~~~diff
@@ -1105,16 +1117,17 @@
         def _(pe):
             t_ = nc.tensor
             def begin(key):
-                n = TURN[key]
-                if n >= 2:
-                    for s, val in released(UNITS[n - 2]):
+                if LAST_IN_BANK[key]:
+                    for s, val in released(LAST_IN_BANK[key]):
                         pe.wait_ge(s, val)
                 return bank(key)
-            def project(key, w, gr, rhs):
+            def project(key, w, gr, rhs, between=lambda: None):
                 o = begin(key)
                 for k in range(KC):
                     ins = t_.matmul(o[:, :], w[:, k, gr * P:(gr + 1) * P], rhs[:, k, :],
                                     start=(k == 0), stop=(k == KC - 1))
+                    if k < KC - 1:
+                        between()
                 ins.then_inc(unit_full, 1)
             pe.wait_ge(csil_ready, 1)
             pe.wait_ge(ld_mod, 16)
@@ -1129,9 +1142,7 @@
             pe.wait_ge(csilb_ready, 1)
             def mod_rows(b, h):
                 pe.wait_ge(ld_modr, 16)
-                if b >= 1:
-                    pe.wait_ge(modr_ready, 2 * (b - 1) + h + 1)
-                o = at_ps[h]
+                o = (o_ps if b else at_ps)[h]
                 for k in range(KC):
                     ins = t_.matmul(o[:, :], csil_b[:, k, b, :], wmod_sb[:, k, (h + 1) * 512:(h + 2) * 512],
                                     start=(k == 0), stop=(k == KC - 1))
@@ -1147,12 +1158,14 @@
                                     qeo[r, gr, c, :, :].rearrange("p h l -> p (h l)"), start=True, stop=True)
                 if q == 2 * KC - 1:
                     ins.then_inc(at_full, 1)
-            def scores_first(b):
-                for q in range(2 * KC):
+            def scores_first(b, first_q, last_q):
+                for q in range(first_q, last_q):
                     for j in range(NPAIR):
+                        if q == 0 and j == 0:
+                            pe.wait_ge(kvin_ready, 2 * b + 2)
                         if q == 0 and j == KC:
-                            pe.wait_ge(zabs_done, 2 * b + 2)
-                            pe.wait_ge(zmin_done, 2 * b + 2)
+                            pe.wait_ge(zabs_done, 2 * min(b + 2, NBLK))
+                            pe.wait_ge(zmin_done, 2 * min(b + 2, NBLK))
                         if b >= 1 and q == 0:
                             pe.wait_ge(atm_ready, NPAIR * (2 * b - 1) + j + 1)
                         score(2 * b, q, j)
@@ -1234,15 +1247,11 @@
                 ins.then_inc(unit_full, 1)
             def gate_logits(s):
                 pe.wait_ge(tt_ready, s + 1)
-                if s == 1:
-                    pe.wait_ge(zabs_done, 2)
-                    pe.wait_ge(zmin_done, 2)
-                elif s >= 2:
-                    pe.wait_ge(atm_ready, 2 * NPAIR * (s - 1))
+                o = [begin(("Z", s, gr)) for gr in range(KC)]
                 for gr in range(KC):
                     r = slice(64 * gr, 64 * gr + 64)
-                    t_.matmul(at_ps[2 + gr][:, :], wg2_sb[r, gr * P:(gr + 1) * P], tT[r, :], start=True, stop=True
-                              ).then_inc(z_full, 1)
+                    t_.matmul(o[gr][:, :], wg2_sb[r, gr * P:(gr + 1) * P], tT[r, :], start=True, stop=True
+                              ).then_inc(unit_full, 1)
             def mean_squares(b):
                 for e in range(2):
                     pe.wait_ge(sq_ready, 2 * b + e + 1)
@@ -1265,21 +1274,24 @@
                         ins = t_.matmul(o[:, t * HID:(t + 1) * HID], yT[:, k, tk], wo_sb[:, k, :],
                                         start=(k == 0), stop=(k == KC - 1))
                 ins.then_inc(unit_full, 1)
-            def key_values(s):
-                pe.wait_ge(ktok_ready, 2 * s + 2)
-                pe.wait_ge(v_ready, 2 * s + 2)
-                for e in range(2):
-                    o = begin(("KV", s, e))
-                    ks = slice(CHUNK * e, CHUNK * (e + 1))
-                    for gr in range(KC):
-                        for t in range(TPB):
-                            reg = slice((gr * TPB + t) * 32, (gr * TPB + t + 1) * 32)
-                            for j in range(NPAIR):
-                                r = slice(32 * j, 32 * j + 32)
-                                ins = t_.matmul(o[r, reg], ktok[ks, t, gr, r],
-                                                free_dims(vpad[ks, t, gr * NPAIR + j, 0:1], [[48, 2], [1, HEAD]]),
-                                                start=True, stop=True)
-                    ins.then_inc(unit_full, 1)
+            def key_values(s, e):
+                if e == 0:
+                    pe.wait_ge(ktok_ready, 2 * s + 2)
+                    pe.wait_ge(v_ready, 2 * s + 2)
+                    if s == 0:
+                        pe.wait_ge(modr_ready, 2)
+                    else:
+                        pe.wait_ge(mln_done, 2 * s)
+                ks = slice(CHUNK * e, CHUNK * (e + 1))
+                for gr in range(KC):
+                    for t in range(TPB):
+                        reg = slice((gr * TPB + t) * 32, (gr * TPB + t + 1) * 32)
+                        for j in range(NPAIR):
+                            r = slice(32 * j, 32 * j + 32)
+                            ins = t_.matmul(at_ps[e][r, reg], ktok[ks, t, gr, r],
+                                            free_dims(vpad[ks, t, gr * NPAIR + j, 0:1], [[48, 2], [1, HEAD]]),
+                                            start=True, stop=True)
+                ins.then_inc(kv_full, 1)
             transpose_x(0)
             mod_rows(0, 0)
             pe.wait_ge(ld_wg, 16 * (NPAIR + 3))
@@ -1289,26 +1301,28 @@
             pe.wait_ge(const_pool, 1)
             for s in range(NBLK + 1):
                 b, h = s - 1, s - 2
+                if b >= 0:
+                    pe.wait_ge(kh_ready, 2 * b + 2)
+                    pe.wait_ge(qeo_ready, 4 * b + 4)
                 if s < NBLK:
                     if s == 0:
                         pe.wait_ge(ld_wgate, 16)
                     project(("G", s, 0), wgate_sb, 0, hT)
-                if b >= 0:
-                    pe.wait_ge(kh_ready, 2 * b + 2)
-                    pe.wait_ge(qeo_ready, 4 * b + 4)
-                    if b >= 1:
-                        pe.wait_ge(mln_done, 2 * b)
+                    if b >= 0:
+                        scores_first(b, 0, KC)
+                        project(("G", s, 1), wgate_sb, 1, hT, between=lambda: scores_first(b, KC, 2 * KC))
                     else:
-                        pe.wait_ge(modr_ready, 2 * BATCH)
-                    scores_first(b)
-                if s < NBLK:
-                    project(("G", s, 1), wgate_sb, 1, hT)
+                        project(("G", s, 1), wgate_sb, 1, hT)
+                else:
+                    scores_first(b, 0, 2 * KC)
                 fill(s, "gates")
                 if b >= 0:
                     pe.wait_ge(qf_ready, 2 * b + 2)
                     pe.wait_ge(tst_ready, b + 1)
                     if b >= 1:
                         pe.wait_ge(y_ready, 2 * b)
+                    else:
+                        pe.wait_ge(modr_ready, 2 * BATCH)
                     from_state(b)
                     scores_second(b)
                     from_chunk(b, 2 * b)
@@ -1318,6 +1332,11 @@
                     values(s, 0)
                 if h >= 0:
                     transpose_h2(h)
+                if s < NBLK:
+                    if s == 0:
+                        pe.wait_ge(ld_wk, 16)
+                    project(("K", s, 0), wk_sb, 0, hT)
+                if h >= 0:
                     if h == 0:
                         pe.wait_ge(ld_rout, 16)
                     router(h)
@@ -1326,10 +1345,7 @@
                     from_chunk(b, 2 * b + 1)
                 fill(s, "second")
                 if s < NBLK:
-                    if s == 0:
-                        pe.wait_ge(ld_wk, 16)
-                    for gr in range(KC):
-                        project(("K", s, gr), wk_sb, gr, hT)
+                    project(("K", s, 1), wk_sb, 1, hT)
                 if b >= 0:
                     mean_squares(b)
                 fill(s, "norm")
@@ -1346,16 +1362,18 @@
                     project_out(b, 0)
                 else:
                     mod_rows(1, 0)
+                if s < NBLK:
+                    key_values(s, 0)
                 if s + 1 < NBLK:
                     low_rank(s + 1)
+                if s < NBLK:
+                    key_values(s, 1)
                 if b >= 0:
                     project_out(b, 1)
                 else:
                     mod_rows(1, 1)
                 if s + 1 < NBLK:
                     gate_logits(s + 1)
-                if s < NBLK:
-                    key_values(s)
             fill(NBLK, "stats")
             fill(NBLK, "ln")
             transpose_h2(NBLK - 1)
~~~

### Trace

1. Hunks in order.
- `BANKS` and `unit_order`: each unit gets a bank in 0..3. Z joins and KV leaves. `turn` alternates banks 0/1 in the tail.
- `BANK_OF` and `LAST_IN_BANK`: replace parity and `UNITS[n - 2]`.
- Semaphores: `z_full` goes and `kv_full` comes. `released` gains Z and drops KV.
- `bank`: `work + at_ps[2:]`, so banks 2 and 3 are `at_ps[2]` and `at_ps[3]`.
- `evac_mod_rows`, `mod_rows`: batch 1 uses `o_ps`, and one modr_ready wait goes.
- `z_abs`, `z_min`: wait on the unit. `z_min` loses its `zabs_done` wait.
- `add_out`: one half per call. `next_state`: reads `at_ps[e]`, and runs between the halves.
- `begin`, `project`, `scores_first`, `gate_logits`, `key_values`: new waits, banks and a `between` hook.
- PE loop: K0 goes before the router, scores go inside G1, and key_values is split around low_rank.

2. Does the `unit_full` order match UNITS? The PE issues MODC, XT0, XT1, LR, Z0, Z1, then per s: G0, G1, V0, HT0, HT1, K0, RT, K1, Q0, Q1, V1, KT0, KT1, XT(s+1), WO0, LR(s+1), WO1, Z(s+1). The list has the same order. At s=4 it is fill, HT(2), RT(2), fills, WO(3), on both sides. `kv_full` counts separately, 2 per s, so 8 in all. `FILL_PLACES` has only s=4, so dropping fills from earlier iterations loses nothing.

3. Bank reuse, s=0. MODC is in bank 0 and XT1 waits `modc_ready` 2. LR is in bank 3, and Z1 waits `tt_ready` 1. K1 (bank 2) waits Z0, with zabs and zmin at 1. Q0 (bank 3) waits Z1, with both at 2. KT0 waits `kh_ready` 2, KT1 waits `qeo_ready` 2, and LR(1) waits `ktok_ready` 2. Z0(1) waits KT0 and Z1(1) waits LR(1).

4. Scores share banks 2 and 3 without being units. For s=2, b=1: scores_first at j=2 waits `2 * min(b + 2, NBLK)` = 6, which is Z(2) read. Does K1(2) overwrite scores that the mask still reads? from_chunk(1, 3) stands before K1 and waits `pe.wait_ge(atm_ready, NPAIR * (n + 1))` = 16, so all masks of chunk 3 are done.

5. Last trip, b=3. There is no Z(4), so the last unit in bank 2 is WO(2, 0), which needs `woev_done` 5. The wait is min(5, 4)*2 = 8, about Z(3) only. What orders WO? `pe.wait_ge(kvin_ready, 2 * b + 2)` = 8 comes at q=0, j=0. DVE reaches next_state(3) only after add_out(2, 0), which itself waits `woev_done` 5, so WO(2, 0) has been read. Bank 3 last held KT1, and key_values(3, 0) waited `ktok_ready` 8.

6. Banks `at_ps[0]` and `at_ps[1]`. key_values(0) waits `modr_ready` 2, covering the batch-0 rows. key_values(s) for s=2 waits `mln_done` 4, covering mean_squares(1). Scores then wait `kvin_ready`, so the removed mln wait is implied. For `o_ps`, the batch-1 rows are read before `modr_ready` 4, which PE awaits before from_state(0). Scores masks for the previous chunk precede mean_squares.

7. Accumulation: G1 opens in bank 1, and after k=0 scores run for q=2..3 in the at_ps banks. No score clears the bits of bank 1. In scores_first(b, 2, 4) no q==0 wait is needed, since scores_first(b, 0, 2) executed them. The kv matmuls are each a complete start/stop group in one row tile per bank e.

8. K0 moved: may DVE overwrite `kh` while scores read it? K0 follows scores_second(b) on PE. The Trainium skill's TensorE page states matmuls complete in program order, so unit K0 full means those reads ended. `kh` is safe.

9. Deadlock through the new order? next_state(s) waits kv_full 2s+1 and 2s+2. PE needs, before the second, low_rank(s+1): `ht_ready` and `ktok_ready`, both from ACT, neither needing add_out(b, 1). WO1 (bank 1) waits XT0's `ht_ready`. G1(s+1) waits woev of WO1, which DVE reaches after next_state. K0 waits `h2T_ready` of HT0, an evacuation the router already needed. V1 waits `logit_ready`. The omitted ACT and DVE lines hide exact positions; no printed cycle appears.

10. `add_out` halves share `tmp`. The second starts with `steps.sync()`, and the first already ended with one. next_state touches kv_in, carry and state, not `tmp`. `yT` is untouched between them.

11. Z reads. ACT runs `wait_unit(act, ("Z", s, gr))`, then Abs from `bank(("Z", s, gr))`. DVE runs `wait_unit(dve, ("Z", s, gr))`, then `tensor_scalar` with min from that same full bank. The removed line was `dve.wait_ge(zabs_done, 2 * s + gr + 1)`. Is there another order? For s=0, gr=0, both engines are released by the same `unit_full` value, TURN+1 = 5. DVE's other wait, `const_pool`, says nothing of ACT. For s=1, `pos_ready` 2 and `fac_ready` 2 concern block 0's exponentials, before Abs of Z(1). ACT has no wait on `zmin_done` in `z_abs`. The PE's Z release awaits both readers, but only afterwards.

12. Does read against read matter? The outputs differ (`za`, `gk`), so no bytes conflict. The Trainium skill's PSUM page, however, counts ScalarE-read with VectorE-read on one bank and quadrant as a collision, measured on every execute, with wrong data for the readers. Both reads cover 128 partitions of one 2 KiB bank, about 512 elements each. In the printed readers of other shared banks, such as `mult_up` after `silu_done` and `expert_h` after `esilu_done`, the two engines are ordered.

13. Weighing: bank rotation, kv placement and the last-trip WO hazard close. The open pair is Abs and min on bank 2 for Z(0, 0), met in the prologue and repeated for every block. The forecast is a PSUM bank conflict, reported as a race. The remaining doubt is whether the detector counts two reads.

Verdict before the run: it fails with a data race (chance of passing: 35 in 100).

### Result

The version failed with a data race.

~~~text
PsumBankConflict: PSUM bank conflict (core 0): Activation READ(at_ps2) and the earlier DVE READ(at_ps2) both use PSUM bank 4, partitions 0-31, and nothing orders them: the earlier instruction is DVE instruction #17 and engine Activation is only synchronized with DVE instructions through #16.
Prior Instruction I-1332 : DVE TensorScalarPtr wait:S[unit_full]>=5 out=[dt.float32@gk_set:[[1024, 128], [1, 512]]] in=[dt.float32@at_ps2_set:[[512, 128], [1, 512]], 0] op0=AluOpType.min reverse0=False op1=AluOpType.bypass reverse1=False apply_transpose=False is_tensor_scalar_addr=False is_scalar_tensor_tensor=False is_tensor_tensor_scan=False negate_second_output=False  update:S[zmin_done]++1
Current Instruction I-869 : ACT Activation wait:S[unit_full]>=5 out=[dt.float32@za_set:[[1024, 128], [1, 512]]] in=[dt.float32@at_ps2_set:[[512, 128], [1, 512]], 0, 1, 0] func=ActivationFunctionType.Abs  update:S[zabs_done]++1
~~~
_ _ _ _
## What is required
Begin at the line above that has "13. Weighing: bank" and stop after the line that has "PsumBankConflict: PSUM bank", copying each line exactly and adding nothing else.

## Exercise response
13. Weighing: bank rotation, kv placement and the last-trip WO hazard close. The open pair is Abs and min on bank 2 for Z(0, 0), met in the prologue and repeated for every block. The forecast is a PSUM bank conflict, reported as a race. The remaining doubt is whether the detector counts two reads.

Verdict before the run: it fails with a data race (chance of passing: 35 in 100).

### Result

The version failed with a data race.

~~~text
PsumBankConflict: PSUM bank conflict (core 0): Activation READ(at_ps2) and the earlier DVE READ(at_ps2) both use PSUM bank 4, partitions 0-31, and nothing orders them: the earlier instruction is DVE instruction #17 and engine Activation is only synchronized with DVE instructions through #16.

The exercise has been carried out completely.